Felicia had, by force, kept her gaze from turning to the large rattan cane that had hung over the directress’s chair at the evening meal. Twelve children, ranging in age from just under two all the way to sixteen, had watched impassively from their places at table as Miss Dravoget had made rather a show of giving up her place of seniority to Felicia. They had not seated themselves when the meal commenced, but ate while standing. When asked, Miss Dravoget had said that the constant scraping of chair legs on the floor had so spoiled her meals that she’d had the chairs taken away. Even the smallest ate standing, though as a concession to their lack of inches, a bench was provided to stand upon.
In the kitchen, Mary said, “God be thanked her be too old—I hope—to have any young’uns of her own. But I do feel mortal zorry for that feller what’s marryin’ her tomorrow. Maybe he’ll be off to the navy in the morning. For me, I’d take the King’s Shilling afore I married a woman with no heart in her.”
“I’m afraid I may have too much heart,” Felicia said. “Did you see the room where the children sleep? Not a whole blanket among them. Girls and boys all tossed in together, and I saw Miss Dravoget lock them in before she brought out the sherry.”
“How be it?”
“The sherry? Drinkable. Not the best Malaga, perhaps, but drinkable.”
“That’s it then. I asked that drudge as does the cooking what allowance is made for foodstuffs. When I heard what ‘twas and zaw what she had the crust to zerve, I knew that zilver was goin’ somewheres outside the pot!”
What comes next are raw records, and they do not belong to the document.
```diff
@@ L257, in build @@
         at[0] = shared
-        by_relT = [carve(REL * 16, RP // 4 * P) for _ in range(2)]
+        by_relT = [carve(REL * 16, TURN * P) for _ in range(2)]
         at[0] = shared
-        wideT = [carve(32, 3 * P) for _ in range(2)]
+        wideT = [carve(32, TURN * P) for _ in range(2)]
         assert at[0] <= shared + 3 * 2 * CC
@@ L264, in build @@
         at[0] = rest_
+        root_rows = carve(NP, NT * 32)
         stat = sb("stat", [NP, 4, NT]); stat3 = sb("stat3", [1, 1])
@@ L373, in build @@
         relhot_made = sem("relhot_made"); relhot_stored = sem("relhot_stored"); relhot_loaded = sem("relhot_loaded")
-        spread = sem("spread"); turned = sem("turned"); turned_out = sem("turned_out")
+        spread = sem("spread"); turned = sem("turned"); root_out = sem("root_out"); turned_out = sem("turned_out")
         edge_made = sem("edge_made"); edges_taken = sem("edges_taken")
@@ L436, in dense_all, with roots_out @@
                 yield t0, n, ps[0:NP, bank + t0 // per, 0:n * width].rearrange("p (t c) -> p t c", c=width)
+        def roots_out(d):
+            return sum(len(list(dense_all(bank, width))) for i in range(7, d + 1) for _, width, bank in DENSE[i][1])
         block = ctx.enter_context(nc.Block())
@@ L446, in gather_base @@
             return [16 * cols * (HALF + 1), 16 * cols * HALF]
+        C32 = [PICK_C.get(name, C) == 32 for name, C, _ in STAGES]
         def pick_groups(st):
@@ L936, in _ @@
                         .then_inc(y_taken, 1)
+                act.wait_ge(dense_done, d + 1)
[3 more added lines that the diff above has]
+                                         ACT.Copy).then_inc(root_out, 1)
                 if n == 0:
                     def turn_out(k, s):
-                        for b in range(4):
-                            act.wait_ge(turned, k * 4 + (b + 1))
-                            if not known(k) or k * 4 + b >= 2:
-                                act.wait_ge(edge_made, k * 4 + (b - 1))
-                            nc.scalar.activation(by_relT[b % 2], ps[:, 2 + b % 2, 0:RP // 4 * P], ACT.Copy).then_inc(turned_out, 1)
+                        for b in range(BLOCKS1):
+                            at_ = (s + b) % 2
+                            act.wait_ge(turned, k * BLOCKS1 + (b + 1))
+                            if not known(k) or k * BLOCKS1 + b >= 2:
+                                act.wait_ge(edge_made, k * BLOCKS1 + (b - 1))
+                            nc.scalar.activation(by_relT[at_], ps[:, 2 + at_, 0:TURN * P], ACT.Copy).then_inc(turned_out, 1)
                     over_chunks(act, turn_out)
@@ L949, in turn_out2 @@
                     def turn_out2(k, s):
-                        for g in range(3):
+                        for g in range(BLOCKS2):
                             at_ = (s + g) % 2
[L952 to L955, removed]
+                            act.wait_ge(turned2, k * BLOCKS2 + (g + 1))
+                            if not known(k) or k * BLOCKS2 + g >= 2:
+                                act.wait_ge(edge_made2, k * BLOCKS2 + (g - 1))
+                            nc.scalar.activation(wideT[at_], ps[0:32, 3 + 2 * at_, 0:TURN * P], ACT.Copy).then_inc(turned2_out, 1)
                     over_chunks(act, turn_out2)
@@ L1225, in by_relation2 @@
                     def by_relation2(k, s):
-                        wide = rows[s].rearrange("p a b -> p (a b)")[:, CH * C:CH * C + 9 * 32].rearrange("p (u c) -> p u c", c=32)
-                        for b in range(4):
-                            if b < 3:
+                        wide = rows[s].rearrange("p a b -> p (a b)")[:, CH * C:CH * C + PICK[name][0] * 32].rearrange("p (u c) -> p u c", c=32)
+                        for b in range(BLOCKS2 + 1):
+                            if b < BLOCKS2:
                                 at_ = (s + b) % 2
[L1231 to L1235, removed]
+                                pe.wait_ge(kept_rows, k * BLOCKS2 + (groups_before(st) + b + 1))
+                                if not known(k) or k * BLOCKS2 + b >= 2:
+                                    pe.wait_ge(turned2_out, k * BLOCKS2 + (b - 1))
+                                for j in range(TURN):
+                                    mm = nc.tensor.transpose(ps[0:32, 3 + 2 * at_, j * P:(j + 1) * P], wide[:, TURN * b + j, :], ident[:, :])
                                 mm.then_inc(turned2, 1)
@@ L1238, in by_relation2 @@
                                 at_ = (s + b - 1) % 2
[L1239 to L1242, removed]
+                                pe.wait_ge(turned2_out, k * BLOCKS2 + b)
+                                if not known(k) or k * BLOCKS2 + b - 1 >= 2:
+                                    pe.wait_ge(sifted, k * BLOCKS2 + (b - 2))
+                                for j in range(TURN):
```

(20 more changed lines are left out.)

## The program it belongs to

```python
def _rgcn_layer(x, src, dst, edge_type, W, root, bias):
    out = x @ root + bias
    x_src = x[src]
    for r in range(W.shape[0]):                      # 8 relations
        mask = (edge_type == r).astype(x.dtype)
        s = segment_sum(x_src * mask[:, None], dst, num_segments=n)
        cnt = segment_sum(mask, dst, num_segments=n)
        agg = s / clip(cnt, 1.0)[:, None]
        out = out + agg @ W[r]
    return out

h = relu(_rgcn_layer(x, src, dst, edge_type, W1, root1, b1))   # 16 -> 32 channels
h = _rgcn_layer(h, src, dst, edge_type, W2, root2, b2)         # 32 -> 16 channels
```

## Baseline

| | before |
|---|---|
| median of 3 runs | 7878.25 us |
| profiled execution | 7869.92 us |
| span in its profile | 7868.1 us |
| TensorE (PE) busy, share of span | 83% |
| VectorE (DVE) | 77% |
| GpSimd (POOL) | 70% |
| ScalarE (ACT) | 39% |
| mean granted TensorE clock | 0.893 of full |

“I thought the children’s food seemed insubstantial. Mostly cabbage, I imagine.”
“More cabbage ‘n aught else, ‘ceptin’ water. An’ the bread burnt zo it was a cryin’ shame t’zee it. That’ll change.”
Felicia chewed a moment on the inside of her lip. “Mary, how difficult would it be to.... No, never mind.”
“What?” Mary had, quite oblivious of class or indeed manners, seated herself at the scrubbed table across from her mistress and put her elbows on the table to lean forward. There was a definite sparkle in her dark eyes.
“I just hate the thought of those children going hungry one more night.”
“If you want key t’larder...” Mary opened her hand and a tarnished key fell to the table.
Felicia picked it up with a grin as mischievous as any boy’s. Then she sighed. “It’s not good enough. The children are locked in. It’s so dangerous. If there were to be a fire, they’d all be killed.”
“Aye, I can’t zee that one riskin’ her life to come back for ‘em. ‘First out and divil take the rest’ be my guess.”
Felicia tapped the key on the tabletop. “Mary, you open the larder and make a good supper — whatever you can find —for the children. I’ll find a way to unlock the door. There will be a midnight feast at Tallyford Asylum!”
“Iss, fai!” Mary exclaimed, using the old Devon ejaculation of extraordinary agreement.
Miss Dravoget had looked down her not-inconsiderable nose when Felicia had indicated that Blaic had come to stay. She had said, doubtfully, that he could sleep in an old shed where the last gardener had resided.
That had not been during her term of service, and the garden showed it. It was all but hopelessly overgrown, only a few brick paths and borders indicating the difference between what had once been flower beds and the wild grass. Miss Dravoget had only looked blank when Felicia had asked where the children played, and had waved a slack hand at the wilderness around them.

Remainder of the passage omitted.